In one study the sensitivity for the diagnosis of melanoma using short-term dermoscopy monitoring was 94% (excluding lentigo maligna which requires longer interval monitoring) and the specificity 84%[3]. For long-term monitoring, three studies have shown a high specificity (95-96%) for the diagnosis of melanoma, but the sensitivity was not evaluated.[4][5][6]
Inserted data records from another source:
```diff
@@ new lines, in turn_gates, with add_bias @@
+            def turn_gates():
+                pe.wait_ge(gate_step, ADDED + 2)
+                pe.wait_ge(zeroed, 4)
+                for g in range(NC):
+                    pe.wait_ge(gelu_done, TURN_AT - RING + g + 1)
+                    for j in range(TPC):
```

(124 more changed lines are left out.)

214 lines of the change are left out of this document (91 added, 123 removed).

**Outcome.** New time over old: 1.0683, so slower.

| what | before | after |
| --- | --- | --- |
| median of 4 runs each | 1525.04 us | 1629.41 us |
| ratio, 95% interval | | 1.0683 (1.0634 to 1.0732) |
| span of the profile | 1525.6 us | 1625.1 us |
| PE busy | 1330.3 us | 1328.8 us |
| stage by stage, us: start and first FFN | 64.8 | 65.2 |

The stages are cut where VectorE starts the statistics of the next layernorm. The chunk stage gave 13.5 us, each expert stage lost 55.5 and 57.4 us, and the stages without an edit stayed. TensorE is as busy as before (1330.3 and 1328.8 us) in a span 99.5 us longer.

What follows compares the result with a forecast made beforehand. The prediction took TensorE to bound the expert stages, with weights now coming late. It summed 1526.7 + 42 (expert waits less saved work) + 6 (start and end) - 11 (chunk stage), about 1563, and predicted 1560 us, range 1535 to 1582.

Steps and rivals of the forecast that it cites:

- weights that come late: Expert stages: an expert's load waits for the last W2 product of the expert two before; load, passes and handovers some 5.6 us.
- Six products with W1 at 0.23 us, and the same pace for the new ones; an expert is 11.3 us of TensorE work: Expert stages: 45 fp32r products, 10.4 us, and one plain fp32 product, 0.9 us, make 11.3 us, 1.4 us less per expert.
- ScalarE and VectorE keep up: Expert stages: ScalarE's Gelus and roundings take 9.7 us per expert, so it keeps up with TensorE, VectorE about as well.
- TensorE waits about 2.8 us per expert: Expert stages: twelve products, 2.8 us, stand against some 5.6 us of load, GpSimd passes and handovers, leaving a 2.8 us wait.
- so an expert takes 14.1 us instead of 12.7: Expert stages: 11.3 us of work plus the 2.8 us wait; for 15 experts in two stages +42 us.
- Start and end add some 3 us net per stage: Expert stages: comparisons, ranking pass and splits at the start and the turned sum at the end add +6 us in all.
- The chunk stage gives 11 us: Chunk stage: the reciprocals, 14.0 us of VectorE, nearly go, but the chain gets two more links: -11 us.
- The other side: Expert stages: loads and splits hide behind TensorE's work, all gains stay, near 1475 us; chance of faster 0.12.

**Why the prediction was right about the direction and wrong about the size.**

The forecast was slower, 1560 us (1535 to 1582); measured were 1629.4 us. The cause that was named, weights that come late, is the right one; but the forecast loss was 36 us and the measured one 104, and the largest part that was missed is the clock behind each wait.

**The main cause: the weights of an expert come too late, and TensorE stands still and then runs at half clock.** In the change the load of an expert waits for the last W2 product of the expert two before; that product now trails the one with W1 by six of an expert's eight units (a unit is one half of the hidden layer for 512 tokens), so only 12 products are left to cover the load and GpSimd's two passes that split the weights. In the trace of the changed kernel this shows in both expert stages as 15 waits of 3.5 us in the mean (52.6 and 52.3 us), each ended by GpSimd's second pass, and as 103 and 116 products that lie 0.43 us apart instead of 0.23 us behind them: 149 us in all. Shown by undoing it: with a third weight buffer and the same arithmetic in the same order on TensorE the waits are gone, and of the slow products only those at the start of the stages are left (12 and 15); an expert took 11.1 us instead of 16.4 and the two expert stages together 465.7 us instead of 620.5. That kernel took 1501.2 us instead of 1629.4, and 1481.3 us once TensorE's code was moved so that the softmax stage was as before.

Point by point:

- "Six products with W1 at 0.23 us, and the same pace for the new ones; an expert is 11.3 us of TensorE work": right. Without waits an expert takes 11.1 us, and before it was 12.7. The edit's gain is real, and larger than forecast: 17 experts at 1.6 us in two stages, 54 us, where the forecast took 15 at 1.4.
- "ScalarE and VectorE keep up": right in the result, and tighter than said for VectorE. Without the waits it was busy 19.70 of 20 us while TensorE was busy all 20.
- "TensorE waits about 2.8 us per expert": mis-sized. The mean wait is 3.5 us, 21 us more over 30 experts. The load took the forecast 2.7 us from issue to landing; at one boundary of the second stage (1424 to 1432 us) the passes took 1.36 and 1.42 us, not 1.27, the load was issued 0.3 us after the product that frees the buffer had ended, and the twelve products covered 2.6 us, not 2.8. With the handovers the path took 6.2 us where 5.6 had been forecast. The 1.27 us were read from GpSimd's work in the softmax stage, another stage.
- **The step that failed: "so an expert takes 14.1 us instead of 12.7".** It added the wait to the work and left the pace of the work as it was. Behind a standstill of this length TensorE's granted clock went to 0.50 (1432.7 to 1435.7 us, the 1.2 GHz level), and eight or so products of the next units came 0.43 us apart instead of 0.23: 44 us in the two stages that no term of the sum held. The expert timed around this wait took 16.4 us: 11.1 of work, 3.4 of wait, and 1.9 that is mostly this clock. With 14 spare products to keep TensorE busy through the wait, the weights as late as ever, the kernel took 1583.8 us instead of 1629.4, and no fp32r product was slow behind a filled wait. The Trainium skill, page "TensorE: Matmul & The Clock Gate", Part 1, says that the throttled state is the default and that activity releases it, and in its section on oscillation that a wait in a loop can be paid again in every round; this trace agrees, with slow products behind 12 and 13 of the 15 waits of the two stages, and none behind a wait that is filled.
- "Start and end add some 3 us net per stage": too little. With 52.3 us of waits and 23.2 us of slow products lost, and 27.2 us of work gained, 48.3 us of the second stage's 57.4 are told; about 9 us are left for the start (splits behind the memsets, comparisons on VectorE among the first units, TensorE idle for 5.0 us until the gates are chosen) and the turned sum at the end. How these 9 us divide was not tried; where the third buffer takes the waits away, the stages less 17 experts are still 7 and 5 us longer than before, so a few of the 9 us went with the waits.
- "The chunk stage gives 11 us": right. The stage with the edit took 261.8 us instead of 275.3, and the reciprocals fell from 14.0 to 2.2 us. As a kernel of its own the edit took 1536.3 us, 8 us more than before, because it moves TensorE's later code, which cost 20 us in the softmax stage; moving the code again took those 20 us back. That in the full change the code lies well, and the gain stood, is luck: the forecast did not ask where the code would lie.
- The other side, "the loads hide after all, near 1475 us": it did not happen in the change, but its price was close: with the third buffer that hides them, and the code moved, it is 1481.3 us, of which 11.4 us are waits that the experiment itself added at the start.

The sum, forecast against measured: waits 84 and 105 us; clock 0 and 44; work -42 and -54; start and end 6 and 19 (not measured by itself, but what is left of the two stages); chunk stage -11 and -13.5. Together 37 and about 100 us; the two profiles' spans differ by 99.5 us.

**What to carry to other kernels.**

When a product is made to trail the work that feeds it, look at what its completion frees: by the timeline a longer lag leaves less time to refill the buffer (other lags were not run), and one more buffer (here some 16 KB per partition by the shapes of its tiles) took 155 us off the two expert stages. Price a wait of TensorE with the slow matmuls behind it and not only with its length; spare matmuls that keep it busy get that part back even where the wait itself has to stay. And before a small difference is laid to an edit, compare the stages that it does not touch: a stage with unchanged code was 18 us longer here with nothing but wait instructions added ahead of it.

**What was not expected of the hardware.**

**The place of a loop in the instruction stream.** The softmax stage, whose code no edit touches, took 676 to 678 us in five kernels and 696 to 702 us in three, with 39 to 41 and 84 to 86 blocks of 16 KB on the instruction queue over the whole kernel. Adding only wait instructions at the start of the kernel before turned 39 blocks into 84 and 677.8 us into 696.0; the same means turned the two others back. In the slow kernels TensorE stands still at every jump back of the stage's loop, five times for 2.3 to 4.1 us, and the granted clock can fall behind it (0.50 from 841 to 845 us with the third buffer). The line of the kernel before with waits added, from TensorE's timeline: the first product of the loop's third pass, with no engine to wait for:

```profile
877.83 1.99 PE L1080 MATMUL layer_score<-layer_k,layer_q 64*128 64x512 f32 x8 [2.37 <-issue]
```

Four level II studies[1][4][7][5] with more recent cohort studies [3][8] all conducted in a specialist setting show consistently that SDDI allows the detection of melanoma that lack dermoscopic evidence of malignancy. Furthermore, the impact of routinely using SDDI has been shown in multiple studies to be high in regards to the proportion of melanomas detected by the technique. In three studies (two prospective observational trials[4][9] and one retrospective cohort[10]) of moderate-high risk patients in a specialist setting, SDDI allowed the detection of 34-61% of the patients' melanomas, in two studies (one prospective observational trial[11] and one retrosepctive cohort[8]) in routine dermatological practice between 12-55% of melanomas detected and in 52% in a self-referring dermoscopy telemedicine setting (retrospective study)[12]. Short-term SDDI allowed the detection of 33% of the patients'melanomas in a clinical trial of primary care physicians[13], however routine long-term SDDI of multiple naevi in lower risk patients is less efficacious[14][15][16]. Finally, SDDI has been shown in two prospective observational trials in both a specialist (both short and long-term monitoring)[11] and primary care setting (short-term monitoring)[13] to significantly reduce the benign:melanoma excision ratio and the number of excised benign melanocytic lesions.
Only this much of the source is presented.